Endlich bin ich Teil dieser Legende, aber der Weg über die 73,9km durch den Thüringer Wald war von vielen interessanten Ereignissen gespickt.


Der Vorteil zu vielen Rennen, ich musste mich nicht um die Organisation zum Start oder die Verpflegung machen, da ich ein Rundumsorglospaket von meinem Athleten Marcel König hatte. Er kommt vom Rennsteig und seine Familie ist Rennsteiglauf erfahren. Was auch gut war, weil ohne ist eine Eigenverpflegung fast unmöglich, da viele Straßen und die Laufstrecke gesperrt sind. Dies merkt man auch in der Stimmung. Es sind z.B. viel weniger Zuschauer an der Strecke, als wie beim Hermann. Eventuell auch, weil der Lauf sich länger zieht als die ostwestfälische "Kurzstecke", dafür ist er landschaftlich eine Wucht.


Marcel und seine Familie wohnen in Steinbach, was ca. 40km vom Start in Eisenach entfernt ist und so klingelte mein Wecker um 3:30 Uhr. Zum Frühstück gab es Sushi und etwas Weißbrot mit Honig und Marmelade mit einem Tee, was Stella mir sogar hingestellt hatte, da sie kurz mit mir aufgestanden war🥰


Punktgenau um 4 war Marcels Vater Jens, Orlando und Marcel bei und wir fuhren nach Eisenach.

Um kurz vor 5 waren wir dann dort. Startnummer abgeholt und dann kam schon der erste Zufall zustande. Ich hatte die Startnummer 764 und Marcel 765, obwohl wir uns nicht abgesprochen haben. Soweit ich weiß ist die Vergabe durch den Anmeldezeitpunkt bestimmt.


Wir gingen ins Zelt, wo Tags zuvor noch Party war und zogen uns um. Dort traf ich knapp 15 heimische Läufer und das obwohl hier nur der 73,9km Lauf losgeht. Der Marathon oder Halbmarathon starten woanders, da es ein Punkt zu Punktlauf ist (Start und Ziel liegen nicht am selben Punkt).


Start des Supermarathon ©️ Sven Mörtl

Pünktlich um 6 Uhr war der Startschuss. Marcel und ich setzen uns in die zweite Gruppe hinter den führenden, um den späteren Sieger Marcel Bräutigam, dem 3. Frank Merrbach und 5 weiteren.

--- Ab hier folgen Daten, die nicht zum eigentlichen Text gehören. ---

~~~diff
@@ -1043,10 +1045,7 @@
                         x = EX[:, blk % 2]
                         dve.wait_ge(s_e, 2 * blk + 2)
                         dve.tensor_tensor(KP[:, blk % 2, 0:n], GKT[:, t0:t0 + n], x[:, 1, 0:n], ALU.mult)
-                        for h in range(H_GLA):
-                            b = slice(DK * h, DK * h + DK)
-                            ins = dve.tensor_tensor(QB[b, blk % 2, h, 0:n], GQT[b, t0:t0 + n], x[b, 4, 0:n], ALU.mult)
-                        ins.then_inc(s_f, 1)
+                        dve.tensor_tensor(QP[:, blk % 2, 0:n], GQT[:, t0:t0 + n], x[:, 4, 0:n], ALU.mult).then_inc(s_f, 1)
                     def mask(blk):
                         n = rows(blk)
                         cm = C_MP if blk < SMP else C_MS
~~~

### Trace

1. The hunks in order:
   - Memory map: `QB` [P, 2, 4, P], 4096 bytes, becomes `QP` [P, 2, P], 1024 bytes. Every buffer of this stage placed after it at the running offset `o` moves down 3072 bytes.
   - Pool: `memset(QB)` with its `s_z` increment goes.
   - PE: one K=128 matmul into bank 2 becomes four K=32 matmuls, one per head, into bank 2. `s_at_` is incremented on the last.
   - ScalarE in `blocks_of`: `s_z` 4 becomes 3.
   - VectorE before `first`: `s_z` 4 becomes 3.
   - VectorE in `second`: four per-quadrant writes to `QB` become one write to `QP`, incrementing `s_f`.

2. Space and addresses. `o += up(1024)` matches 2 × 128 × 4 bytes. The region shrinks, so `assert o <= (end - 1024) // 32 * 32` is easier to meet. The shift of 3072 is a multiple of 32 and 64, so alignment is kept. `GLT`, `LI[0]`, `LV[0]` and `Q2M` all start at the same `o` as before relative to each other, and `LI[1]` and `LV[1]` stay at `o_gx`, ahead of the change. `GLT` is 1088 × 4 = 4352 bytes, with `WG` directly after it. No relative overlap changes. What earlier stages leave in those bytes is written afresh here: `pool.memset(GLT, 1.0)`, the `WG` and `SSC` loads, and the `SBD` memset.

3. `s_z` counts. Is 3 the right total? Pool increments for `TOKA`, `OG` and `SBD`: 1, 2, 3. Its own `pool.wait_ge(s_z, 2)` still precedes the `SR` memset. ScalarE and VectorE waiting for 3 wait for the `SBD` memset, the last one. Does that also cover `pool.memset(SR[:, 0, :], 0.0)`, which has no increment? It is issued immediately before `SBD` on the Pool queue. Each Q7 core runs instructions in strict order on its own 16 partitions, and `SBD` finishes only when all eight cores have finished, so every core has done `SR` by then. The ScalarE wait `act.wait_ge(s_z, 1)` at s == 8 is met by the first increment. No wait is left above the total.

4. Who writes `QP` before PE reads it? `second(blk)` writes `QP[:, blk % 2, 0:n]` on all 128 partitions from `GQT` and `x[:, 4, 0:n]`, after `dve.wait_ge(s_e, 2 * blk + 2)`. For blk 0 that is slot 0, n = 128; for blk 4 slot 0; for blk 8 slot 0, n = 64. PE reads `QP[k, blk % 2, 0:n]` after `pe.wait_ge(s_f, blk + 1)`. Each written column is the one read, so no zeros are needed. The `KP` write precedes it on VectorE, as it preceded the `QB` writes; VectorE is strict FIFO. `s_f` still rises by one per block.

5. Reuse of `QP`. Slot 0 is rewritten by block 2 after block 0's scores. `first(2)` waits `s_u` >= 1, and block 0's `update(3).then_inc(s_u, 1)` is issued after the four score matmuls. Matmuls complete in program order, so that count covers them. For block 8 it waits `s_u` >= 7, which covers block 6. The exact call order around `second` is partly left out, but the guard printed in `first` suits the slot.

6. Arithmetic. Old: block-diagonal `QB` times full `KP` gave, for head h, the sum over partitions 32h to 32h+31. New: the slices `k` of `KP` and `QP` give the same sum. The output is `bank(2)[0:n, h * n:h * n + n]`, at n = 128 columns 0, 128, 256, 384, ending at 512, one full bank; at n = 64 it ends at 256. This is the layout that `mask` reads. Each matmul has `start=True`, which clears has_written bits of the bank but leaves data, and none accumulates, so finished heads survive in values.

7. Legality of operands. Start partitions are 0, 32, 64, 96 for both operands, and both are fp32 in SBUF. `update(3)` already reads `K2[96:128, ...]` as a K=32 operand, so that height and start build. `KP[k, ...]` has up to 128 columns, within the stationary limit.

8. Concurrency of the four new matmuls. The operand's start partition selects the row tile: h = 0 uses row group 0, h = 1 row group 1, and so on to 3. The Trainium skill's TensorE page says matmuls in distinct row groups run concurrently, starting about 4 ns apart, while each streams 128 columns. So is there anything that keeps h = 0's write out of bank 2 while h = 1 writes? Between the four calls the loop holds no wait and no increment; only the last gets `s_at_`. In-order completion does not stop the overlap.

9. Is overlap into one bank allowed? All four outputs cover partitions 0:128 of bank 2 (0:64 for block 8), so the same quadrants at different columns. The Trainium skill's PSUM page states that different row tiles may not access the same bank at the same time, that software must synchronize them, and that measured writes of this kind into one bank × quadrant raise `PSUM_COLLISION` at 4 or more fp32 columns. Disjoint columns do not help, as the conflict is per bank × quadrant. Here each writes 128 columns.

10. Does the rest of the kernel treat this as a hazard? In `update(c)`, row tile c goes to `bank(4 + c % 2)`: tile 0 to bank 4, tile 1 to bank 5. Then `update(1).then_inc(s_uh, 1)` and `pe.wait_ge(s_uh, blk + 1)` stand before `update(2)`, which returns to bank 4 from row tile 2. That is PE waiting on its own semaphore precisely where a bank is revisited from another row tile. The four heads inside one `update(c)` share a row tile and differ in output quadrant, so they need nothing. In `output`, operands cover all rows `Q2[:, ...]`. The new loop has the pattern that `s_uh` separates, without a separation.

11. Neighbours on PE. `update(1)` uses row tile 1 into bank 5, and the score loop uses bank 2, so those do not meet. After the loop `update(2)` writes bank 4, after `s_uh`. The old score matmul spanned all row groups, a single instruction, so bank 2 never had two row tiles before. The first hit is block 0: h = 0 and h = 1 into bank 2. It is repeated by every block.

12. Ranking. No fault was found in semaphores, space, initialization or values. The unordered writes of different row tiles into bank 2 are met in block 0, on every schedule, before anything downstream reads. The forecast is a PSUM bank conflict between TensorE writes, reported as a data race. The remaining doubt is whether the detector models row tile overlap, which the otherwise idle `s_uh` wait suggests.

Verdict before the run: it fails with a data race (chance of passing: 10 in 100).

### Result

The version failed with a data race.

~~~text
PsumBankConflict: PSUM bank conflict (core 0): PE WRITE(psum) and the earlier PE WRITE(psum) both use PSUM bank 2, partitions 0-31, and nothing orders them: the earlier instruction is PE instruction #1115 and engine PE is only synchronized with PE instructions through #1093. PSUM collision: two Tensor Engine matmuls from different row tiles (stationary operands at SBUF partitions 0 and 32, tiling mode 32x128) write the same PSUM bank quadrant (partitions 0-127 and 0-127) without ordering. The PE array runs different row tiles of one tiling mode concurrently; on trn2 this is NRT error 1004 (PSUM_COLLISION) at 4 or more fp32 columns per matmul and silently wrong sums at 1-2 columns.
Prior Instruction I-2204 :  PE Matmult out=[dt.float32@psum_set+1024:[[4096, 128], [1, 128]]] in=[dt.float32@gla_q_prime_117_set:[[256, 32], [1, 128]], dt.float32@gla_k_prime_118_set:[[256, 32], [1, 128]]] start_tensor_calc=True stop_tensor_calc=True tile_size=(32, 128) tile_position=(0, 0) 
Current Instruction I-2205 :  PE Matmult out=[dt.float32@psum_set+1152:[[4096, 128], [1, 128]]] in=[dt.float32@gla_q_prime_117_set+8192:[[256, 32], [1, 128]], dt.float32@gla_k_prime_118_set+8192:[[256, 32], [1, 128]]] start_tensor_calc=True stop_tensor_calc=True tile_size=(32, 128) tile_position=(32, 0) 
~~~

Marcel wollte von Anfang gleich drücken und nach vorne Rennen, ich bremste ihn aber, da die Luftfeuchtigkeit am Anfang sehr hoch war und mir eine innere Stimme sagte, dass nicht alles dieses Tempo durchhalten werden. Er antwortete mir, da vorne ist so ein junger Läufer und den möchte er nicht aus den Augen verlieren, zwecks Altersklassenwertung. Er bremste aber und verstand mein Einwand, er hat für sein junges Alter von 27 schon ein hohe Rennintelligenz.


Marcel König und ich Foto ©️Jan Lenfert

Ich erzählte ihm von meinem Gesetz des Stärkeren. Wenn 4 vorne wegrennen, dann ist einer der Starke und 3 sind schwächer. Davon steigen 1-2 Erfahrungsgemäß aus und einer rettet sich ins Ziel.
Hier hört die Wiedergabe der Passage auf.